## WORK TO BE COMPLETED
Count how many lines of the material contain the string "hidden", then give that number and nothing more.

## DATA SHOWN
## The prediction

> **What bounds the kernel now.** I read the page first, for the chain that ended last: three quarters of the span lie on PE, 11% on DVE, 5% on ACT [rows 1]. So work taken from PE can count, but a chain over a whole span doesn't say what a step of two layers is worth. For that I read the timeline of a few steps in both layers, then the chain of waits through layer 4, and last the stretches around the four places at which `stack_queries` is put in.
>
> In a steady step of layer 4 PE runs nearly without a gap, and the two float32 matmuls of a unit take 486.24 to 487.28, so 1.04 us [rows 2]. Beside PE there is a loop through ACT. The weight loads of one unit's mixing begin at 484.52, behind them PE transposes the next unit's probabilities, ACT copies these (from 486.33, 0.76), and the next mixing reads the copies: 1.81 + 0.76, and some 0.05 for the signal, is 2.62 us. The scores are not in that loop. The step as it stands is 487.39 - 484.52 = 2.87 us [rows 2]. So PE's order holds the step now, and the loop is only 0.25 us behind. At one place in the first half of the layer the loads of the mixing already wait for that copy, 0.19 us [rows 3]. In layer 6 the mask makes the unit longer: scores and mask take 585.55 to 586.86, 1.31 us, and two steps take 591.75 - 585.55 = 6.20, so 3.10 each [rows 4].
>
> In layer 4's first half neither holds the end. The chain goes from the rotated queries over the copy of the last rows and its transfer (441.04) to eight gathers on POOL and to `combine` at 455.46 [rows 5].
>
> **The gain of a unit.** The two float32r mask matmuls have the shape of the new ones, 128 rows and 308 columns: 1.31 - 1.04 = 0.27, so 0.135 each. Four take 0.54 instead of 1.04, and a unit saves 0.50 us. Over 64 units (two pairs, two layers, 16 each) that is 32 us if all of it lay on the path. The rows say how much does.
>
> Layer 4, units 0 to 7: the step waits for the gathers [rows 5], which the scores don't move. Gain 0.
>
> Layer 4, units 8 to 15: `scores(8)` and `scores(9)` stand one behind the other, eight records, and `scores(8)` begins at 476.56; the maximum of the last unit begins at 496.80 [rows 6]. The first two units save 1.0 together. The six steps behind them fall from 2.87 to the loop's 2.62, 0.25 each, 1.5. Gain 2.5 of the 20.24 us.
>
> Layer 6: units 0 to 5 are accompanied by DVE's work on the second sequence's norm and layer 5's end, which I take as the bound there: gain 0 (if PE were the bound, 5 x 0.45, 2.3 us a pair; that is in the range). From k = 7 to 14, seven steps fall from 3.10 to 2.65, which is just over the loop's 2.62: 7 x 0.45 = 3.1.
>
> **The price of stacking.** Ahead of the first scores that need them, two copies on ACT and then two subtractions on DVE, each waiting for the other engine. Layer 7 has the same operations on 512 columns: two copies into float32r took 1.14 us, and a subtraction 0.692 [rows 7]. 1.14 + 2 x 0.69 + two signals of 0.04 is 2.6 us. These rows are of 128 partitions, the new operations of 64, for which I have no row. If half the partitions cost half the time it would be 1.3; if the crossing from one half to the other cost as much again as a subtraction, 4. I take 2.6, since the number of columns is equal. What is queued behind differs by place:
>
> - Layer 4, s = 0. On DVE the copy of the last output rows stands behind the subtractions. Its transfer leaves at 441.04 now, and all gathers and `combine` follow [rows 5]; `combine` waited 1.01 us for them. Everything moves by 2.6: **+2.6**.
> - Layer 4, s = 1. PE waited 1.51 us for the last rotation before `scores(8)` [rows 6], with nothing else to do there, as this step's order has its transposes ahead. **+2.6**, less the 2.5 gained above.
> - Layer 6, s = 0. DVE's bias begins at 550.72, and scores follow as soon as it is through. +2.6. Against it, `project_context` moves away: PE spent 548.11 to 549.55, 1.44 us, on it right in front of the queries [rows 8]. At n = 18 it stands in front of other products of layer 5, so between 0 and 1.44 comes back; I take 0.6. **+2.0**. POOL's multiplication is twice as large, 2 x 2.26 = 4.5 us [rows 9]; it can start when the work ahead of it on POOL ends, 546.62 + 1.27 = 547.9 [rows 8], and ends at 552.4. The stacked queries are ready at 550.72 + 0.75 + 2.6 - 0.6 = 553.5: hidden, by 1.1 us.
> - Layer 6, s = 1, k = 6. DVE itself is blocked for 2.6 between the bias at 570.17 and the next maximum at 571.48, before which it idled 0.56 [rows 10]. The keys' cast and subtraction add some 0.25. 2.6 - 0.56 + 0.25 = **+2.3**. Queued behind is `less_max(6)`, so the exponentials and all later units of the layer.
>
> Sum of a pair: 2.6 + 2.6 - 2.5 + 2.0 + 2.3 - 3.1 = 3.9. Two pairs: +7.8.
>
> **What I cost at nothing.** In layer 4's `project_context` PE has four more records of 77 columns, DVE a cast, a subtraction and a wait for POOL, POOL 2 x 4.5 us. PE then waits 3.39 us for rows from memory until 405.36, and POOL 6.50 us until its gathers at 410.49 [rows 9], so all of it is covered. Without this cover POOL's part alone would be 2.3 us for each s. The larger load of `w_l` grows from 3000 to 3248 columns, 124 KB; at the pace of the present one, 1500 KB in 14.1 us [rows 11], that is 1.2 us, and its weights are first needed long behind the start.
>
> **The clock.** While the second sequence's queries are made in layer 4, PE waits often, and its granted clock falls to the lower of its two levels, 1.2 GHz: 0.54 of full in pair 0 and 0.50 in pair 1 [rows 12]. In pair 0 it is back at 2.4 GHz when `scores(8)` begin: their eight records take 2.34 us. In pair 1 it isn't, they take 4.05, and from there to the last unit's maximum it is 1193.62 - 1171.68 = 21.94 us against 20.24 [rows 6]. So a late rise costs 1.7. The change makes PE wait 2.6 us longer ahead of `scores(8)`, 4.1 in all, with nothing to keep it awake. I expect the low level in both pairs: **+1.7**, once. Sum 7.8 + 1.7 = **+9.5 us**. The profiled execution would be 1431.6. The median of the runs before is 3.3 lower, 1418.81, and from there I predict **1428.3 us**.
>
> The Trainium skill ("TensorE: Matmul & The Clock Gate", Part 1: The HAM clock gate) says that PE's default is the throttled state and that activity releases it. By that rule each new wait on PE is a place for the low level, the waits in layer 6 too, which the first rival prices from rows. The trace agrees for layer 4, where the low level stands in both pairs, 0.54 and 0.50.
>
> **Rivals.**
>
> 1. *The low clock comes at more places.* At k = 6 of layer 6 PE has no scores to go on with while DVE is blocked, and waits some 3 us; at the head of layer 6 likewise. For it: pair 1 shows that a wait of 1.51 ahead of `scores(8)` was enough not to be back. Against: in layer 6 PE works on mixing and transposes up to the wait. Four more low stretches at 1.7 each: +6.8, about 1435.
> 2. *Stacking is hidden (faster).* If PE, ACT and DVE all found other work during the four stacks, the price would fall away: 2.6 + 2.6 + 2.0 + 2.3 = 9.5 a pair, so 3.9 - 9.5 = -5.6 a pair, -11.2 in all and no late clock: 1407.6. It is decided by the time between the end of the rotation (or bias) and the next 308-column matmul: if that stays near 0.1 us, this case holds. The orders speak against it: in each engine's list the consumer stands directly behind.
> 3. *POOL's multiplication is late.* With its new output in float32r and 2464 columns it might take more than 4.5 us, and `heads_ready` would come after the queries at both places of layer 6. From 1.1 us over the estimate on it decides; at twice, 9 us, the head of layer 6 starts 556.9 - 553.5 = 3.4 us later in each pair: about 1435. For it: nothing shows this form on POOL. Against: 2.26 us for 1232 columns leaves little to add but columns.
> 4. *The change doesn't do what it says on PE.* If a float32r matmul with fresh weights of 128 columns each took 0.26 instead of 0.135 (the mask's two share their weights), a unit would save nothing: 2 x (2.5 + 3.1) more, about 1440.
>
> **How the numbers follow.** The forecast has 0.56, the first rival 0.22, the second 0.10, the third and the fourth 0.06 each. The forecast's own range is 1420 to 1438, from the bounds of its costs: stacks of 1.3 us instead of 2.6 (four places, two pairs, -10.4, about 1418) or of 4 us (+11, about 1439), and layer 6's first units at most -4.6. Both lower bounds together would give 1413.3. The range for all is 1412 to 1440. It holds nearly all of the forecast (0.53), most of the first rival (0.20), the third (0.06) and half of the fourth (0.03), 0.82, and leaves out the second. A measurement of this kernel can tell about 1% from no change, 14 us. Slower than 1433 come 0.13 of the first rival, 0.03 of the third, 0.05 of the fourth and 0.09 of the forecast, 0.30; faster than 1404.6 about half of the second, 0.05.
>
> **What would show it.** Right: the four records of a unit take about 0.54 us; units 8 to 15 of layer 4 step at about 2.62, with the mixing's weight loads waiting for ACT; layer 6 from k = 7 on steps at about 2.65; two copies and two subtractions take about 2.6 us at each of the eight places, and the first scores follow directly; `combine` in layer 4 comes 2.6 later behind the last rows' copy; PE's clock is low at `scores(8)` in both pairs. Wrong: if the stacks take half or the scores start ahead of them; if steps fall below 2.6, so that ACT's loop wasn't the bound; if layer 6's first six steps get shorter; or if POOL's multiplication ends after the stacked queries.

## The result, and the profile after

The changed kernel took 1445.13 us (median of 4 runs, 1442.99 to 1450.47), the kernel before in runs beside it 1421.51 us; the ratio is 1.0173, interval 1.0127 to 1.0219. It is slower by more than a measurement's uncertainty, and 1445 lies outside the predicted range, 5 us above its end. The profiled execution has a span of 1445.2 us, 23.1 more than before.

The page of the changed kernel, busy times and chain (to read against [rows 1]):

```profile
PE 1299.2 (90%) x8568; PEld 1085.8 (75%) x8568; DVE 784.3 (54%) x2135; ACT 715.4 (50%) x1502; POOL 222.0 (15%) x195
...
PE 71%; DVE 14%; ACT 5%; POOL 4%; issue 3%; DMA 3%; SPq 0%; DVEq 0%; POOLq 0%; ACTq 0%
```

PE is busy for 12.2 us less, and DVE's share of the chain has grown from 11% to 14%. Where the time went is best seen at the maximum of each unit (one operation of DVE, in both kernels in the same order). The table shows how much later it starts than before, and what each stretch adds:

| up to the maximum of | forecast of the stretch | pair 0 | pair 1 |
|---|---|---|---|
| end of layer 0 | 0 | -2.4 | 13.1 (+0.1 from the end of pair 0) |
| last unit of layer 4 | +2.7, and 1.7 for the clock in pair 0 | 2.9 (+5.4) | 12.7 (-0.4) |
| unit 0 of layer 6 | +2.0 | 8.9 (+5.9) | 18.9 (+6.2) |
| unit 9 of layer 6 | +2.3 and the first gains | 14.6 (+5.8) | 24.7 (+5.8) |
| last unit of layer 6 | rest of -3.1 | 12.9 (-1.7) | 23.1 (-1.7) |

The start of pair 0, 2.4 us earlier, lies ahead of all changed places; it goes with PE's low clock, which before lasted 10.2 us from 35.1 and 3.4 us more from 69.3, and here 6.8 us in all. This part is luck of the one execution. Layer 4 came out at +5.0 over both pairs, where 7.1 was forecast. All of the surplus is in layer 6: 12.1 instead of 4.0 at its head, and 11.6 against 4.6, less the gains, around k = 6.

## THE ANSWER
2